It’s okay to have Bad Days

It’s okay to have Bad Days

I have this unreal expectation that every day is going to be Perfect.

That I’m going to jolt up on my first alarm and bop through my day unscathed. That I will be free of surprise deadlines or feisty co-workers or creepy subway dudes. That it will be sunny and beautiful.

And, sometimes, it will.

Because, sometimes life is so Perfect that you can’t believe how the stars have aligned. You’re in awe that you are so lucky to be with these people, at this place, in this moment.

But, there are times when you just feel — well, Sad.

In our culture today, one where we live or die by our perfectly manicured Instagram feed, feeling Sad doesn’t seem to feel normal.

We feel like we always have to be On and Peppy and Smiling, whether we’re at work or at brunch. And frankly, it’s exhausting. Sometimes you just want to put your headphones on and hide behind your computer. Or mope in your apartment. No meetings, no water cooler talk.

But, you’re always met with some form of resistance.

You get bombarded with the questions like: What’s wrong? Are you okay? Or even worse — “Put a smile on!”

I’m here to tell you: you don’t need to. It’s okay, normal even, to have Bad Days. To Be Sad.

And, when you Accept those days — revel it them even — things start to look a little brighter. Because, life is a series of uncontrollable ups and downs.

And, it matters most how you handle them.


Navigating my first year of Work (the short version)

My first job wasn’t all rainbows and butterflies.

Transitioning from daily hikes in the New Zealand mountainside to cubicles in downtown Manhattan was a shock, to say the least. And, not long after entering my self-proclaimed prison cell, I noticed that anxiety-ridden panic attacks would strike at random.

One minute I would feel fine, and the next I couldn’t breathe. This sense of frustration was very different from the anxiety you feel during a plane delay, or noticing your Sweetgreen order didn’t go through.

The tightening of my chest would come on quickly and haphazardly. One second, I would be solving an excel formula, and the next I would see the following ten years of my life flash before my eyes — working in front of the same computer screen.

It was frightening.

I had never experienced anxiety, sadness, or frustration so blatantly. And, so seemingly out of my control. After a few weeks of experiencing these deep, deep Lows I knew that something had to give. I had to figure out how to crawl my way out of this.

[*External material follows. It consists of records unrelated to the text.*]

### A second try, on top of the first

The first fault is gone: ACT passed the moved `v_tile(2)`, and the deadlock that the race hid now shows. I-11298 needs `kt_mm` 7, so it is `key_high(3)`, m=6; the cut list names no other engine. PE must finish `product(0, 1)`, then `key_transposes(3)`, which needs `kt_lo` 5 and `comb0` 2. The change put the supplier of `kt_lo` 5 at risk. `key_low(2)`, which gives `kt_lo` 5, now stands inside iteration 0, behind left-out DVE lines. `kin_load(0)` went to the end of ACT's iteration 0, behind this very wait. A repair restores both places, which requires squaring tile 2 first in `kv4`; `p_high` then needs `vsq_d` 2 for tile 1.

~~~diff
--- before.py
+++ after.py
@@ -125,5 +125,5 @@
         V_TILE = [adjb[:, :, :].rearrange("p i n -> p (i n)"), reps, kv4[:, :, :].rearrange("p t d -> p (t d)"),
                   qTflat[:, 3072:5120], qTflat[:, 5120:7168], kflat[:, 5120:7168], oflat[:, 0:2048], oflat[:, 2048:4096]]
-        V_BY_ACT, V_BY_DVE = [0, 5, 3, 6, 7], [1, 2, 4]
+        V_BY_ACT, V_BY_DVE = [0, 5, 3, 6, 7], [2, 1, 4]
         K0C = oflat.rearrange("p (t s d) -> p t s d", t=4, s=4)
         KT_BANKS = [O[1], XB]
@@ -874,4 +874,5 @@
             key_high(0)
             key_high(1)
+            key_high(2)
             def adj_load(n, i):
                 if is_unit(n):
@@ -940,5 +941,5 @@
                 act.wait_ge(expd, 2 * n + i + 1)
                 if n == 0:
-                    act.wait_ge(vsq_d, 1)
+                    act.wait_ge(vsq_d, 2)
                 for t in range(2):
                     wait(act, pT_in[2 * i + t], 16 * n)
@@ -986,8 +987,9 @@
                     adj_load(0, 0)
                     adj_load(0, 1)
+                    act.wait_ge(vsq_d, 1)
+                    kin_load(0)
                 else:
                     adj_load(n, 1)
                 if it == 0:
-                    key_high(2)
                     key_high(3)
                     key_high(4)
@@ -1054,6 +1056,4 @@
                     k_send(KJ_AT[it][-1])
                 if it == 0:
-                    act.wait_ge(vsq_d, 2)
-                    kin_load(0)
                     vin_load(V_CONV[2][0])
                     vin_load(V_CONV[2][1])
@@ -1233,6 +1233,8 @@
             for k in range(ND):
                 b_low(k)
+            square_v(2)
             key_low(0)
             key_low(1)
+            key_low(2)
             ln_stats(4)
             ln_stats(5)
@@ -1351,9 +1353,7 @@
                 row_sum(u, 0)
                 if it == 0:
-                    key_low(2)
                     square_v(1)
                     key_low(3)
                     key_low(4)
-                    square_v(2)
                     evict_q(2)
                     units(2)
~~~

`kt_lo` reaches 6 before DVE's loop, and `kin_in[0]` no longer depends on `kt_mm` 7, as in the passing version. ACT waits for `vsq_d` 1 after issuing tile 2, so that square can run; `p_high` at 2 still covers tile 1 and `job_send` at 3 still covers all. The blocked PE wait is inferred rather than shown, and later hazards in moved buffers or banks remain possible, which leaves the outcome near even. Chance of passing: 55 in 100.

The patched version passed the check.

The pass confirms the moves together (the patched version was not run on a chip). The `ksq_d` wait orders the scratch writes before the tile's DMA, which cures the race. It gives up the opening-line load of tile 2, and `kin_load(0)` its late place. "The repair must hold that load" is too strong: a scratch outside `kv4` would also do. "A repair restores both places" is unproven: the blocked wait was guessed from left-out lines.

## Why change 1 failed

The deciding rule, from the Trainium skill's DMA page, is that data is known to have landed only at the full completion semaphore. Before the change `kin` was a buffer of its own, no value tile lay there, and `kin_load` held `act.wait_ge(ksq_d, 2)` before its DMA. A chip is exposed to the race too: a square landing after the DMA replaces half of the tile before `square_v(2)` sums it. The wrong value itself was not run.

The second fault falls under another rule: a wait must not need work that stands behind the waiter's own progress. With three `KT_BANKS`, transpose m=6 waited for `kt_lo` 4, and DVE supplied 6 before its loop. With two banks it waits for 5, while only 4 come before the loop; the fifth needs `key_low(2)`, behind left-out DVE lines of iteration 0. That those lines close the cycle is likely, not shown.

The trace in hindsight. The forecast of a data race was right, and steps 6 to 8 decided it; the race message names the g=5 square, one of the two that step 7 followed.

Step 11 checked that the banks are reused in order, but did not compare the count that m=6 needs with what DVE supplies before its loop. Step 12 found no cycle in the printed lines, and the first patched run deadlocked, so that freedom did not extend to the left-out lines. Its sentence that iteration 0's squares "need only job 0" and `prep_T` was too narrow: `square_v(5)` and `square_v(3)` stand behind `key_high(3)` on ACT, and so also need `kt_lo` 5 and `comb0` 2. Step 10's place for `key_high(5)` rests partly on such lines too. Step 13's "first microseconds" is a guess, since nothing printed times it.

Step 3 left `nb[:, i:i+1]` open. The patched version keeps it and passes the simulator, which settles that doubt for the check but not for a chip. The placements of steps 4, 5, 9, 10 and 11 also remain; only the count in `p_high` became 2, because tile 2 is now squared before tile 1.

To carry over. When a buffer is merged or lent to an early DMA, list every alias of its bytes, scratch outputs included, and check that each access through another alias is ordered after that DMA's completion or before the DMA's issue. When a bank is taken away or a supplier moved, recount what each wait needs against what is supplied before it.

So, I did the opposite of what seems intuitive. Whenever these moments of overwhelming sadness or anxiety came over me, I fully immersed myself in them.

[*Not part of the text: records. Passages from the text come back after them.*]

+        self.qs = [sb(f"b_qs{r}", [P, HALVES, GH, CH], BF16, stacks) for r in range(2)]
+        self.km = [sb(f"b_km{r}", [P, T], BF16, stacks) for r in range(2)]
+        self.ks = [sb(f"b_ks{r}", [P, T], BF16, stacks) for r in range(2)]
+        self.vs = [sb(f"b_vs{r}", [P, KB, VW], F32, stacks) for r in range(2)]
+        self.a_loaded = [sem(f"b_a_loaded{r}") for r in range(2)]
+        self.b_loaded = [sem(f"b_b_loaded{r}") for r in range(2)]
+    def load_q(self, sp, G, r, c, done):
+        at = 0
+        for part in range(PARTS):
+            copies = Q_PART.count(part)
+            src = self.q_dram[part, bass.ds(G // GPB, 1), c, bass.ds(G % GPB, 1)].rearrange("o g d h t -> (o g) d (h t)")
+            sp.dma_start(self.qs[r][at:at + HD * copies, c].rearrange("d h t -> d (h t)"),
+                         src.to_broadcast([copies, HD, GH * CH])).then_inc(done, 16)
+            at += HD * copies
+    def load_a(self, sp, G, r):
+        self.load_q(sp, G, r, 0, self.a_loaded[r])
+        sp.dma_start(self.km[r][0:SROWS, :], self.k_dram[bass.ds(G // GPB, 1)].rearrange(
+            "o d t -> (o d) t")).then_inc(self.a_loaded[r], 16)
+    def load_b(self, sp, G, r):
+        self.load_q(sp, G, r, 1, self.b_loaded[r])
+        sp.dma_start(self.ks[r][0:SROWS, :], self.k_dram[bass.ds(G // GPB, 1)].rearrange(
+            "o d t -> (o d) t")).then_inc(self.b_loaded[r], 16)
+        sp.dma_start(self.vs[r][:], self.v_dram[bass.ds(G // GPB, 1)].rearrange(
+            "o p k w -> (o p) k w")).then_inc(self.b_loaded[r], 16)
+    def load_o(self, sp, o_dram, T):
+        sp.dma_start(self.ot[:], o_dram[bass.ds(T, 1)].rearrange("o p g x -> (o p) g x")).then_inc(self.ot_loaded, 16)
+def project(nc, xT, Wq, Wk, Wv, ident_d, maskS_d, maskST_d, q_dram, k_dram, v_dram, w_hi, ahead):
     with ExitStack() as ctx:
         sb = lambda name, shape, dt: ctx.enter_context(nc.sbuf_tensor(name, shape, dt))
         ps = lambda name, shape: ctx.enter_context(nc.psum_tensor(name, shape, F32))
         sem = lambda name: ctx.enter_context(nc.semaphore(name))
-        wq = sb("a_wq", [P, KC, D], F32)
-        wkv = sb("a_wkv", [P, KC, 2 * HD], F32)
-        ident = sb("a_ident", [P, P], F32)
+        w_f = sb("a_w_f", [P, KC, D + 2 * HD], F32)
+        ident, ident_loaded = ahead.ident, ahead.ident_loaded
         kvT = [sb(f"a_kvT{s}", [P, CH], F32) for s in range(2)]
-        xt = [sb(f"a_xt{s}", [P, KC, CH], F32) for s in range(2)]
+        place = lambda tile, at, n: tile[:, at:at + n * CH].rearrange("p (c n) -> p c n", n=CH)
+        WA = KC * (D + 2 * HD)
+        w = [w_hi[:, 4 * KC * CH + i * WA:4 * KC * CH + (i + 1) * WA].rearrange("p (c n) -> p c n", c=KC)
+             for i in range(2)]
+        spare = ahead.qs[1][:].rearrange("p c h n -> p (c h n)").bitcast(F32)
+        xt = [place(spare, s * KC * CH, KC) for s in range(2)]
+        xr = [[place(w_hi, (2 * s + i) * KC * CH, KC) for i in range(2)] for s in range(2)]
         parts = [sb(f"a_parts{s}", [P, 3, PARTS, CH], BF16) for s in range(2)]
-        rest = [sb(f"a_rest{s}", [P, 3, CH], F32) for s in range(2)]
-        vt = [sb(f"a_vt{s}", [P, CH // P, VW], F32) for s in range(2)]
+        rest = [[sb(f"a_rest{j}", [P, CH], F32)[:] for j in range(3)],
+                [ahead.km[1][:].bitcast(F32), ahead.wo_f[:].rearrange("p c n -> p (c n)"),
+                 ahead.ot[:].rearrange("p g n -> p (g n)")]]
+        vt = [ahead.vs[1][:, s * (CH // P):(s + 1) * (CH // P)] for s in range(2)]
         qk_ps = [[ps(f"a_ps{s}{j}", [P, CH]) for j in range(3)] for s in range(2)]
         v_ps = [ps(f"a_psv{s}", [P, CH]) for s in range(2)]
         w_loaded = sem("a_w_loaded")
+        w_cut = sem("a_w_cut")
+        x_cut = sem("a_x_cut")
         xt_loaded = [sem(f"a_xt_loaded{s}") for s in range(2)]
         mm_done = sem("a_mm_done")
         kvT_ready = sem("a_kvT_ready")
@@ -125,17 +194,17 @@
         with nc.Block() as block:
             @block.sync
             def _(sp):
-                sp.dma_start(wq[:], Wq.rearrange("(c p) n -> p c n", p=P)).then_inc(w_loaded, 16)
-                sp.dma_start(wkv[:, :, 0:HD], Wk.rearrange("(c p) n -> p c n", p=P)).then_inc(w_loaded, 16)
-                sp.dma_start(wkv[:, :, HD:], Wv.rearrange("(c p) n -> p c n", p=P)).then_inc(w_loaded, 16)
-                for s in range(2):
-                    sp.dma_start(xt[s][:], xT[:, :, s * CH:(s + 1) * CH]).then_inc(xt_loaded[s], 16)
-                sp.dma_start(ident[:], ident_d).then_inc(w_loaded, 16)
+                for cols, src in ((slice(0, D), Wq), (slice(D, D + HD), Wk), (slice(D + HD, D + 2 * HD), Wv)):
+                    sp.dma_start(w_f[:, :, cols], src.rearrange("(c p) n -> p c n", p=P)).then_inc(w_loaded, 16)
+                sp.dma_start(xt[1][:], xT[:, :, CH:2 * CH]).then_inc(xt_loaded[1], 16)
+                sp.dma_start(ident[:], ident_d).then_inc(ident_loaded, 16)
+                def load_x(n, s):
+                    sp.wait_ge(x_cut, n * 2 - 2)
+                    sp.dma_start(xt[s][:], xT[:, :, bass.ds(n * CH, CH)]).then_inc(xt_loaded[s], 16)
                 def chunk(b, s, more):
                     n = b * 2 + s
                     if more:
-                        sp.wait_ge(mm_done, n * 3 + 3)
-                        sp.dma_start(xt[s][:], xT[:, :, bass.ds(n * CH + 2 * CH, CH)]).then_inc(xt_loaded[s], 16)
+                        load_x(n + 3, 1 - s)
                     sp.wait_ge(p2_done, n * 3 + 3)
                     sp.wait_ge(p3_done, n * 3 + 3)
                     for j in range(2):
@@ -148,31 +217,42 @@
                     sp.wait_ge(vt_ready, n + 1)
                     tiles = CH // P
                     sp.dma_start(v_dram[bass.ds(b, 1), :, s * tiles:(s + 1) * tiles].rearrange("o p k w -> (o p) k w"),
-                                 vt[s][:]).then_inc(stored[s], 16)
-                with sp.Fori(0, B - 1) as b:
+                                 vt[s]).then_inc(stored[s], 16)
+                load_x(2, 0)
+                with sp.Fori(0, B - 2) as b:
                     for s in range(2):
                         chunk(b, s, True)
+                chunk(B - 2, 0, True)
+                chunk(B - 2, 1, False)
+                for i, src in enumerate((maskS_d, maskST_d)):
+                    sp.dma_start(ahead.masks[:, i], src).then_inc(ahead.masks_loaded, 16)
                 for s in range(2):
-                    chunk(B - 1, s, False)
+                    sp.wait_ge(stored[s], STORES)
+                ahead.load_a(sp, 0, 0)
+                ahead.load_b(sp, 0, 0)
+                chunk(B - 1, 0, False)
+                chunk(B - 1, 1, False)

I let myself feel all the Feelings.

I didn’t try to block them out. Or push them away. Or pretend they weren’t there. I ran into them head-on. I embraced my worries. I lived in the shittiness of the moment.

Most importantly, I accepted what my mind and body were going through.

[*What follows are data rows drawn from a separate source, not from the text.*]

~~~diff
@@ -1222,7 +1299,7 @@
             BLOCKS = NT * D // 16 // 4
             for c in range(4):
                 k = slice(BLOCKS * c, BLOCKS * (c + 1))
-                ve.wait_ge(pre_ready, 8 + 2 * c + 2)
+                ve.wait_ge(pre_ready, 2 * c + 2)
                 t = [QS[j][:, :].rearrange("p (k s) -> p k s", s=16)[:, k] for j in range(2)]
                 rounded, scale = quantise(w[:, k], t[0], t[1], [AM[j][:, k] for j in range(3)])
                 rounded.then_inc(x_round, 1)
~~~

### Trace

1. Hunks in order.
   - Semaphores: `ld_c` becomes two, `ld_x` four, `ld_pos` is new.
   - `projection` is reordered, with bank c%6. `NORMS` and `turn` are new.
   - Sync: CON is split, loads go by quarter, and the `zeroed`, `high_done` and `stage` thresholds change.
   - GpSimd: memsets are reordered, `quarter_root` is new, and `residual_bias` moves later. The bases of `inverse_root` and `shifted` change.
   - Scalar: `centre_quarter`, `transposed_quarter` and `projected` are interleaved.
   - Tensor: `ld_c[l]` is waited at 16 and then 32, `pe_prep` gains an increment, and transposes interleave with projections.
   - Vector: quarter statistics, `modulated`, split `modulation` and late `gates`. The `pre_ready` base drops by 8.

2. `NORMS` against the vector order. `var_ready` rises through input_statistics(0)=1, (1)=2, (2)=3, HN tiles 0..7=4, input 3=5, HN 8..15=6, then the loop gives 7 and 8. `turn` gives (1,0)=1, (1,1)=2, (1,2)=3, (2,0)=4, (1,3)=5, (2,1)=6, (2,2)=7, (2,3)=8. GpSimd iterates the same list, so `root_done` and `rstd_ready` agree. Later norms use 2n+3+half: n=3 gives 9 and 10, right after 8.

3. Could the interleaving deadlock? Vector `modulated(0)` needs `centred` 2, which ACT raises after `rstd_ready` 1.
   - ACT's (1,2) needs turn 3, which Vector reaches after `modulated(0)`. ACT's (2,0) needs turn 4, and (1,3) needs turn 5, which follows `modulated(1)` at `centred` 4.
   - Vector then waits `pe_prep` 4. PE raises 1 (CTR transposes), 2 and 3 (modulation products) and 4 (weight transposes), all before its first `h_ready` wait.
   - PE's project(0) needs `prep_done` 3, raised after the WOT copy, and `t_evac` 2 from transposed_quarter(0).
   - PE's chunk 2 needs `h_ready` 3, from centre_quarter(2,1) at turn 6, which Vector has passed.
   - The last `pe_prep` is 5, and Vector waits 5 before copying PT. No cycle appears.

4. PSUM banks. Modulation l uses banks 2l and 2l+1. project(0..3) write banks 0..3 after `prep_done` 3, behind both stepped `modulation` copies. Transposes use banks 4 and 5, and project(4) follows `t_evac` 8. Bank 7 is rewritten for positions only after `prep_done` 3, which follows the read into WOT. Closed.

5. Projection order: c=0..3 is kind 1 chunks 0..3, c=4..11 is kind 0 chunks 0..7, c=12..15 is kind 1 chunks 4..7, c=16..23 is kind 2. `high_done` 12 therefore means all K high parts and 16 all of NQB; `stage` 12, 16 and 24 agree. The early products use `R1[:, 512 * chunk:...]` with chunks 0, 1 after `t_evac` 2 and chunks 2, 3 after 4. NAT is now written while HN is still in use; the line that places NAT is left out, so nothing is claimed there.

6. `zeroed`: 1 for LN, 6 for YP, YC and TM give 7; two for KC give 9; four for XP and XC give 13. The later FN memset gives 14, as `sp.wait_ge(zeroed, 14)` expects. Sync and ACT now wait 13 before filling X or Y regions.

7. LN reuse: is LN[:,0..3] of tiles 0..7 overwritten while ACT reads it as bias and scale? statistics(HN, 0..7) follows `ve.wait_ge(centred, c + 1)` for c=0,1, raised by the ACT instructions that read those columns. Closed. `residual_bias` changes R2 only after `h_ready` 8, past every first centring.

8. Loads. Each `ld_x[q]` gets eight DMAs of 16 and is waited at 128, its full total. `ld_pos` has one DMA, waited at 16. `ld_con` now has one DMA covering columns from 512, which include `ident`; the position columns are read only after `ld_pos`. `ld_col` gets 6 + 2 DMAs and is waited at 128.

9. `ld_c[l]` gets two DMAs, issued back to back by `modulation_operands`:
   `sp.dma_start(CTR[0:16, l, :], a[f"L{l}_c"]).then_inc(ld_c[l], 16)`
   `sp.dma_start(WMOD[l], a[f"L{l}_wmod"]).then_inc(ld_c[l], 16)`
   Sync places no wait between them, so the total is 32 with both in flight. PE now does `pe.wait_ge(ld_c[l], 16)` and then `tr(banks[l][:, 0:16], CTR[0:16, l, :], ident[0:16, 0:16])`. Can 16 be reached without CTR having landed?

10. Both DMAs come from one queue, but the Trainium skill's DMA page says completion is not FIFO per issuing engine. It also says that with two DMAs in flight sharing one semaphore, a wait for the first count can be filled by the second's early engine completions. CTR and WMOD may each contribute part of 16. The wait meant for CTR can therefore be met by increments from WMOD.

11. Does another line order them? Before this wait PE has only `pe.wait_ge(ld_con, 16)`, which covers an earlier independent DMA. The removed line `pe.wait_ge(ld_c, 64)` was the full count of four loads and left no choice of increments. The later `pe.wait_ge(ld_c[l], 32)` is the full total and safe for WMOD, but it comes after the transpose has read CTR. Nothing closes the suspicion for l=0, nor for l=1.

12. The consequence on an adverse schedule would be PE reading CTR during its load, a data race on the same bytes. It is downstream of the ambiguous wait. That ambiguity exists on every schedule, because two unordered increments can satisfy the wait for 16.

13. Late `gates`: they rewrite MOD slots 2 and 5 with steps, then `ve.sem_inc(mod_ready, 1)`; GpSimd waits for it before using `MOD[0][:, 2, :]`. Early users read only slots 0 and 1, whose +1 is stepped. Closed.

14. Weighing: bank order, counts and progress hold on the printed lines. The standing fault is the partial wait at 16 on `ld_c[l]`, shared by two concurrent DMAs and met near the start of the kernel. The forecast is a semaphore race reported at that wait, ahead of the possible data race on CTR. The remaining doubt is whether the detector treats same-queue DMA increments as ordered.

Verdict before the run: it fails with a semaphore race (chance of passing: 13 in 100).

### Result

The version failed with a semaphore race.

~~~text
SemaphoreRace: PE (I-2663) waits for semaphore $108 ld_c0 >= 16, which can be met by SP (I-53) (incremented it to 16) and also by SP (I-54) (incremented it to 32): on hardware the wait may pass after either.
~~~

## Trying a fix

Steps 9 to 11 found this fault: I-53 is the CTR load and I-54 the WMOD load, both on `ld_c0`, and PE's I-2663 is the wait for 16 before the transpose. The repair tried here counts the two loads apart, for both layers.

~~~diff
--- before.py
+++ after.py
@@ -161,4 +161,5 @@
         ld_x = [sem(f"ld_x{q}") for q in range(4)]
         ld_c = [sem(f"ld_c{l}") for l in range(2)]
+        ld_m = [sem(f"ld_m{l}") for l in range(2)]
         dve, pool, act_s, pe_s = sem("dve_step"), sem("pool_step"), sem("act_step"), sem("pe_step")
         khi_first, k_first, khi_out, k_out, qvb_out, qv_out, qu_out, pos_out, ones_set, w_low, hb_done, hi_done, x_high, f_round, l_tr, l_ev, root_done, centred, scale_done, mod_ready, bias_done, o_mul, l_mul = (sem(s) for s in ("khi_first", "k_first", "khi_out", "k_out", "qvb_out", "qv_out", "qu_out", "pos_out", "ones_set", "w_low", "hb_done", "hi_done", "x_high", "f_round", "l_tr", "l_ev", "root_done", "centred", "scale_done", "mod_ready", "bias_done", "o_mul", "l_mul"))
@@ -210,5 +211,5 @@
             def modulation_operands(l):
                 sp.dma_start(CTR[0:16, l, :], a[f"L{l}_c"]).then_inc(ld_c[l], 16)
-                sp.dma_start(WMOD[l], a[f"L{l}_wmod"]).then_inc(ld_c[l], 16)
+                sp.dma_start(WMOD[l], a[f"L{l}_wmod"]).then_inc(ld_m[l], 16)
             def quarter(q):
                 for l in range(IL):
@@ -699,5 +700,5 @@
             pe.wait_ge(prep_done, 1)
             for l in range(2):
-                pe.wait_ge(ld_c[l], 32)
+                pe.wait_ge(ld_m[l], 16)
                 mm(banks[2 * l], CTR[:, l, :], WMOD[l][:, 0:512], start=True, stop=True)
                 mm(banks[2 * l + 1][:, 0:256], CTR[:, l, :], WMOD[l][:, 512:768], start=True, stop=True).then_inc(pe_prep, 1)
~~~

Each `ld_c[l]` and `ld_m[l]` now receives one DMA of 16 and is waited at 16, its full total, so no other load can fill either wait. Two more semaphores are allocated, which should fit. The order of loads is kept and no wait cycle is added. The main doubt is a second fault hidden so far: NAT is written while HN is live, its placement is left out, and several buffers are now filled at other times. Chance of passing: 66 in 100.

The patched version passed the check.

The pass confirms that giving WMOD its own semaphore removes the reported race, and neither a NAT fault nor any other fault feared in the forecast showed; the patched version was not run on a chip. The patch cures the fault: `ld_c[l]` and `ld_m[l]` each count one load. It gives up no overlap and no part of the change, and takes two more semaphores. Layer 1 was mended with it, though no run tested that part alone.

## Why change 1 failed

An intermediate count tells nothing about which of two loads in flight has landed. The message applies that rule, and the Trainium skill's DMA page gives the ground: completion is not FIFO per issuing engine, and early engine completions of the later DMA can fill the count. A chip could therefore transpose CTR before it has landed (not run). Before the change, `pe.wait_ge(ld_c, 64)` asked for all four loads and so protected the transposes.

I gave myself a certain amount of time to dwell in the moment, and processed my emotions. I went for a walk outside, or cried in the bathroom. Or I sat at my desk and stared ahead at my computer screen — thinking, processing, working through my frustration.

I had never really done this before.

Typically, when something bothered me, I would convince myself it was fine. It wasn’t a big deal. I would shrug it off.

But, these feelings — this gunk — would build up over time. And bam, a seemingly small issue made me snap. Ever get into an argument with your college roommate over dishes in the sink?

So yes, you know what I’m talking about.

I realized that acknowledging I was feeling something besides happiness or excitement allowed me to move forward instead of just moving ahead. I was able to figure out a solution instead of just wallowing in the problem. My mind was cleared, and instead of freaking out about my boss calling me out in a meeting for the rest of the day, I could approach him about it.

I learned that these so-called Bad day ain’t so Bad when you just embrace it.


Those strategies that I acquired during my lowest of Lows were essential to adjusting to Adulthood.

Because, sometimes there are going to be days where you just feel Sad.

Whether it’s because you didn’t have any change for your laundry machine, or sent out a bad email, or even just hormones — shit happens.

Embrace it. Feel it. Don’t just run away.

Avoiding these feelings is the easiest option. But, if you just ignore them, you can’t just pretend they’re not there.

They will surface again.

It reminds me of how you approach an oncoming wave in the ocean. You can either proactively dive into it, and jump out of the water feeling refreshed. You let the wave ride over you.

Or, you can be scared of it. You can run away — but it never seems to be fast enough. Somehow, the wave will crash over you, and bring you down with it’s force.

We can’t let our emotions take over our lives like that.

It’s scary, but allow yourself to have Bad Days. They are going to happen, no matter what measures you take to ensure that they won’t.

Allow yourself to accept and Move Forward.

I did — and still do, almost every day. Because hey, that’s life.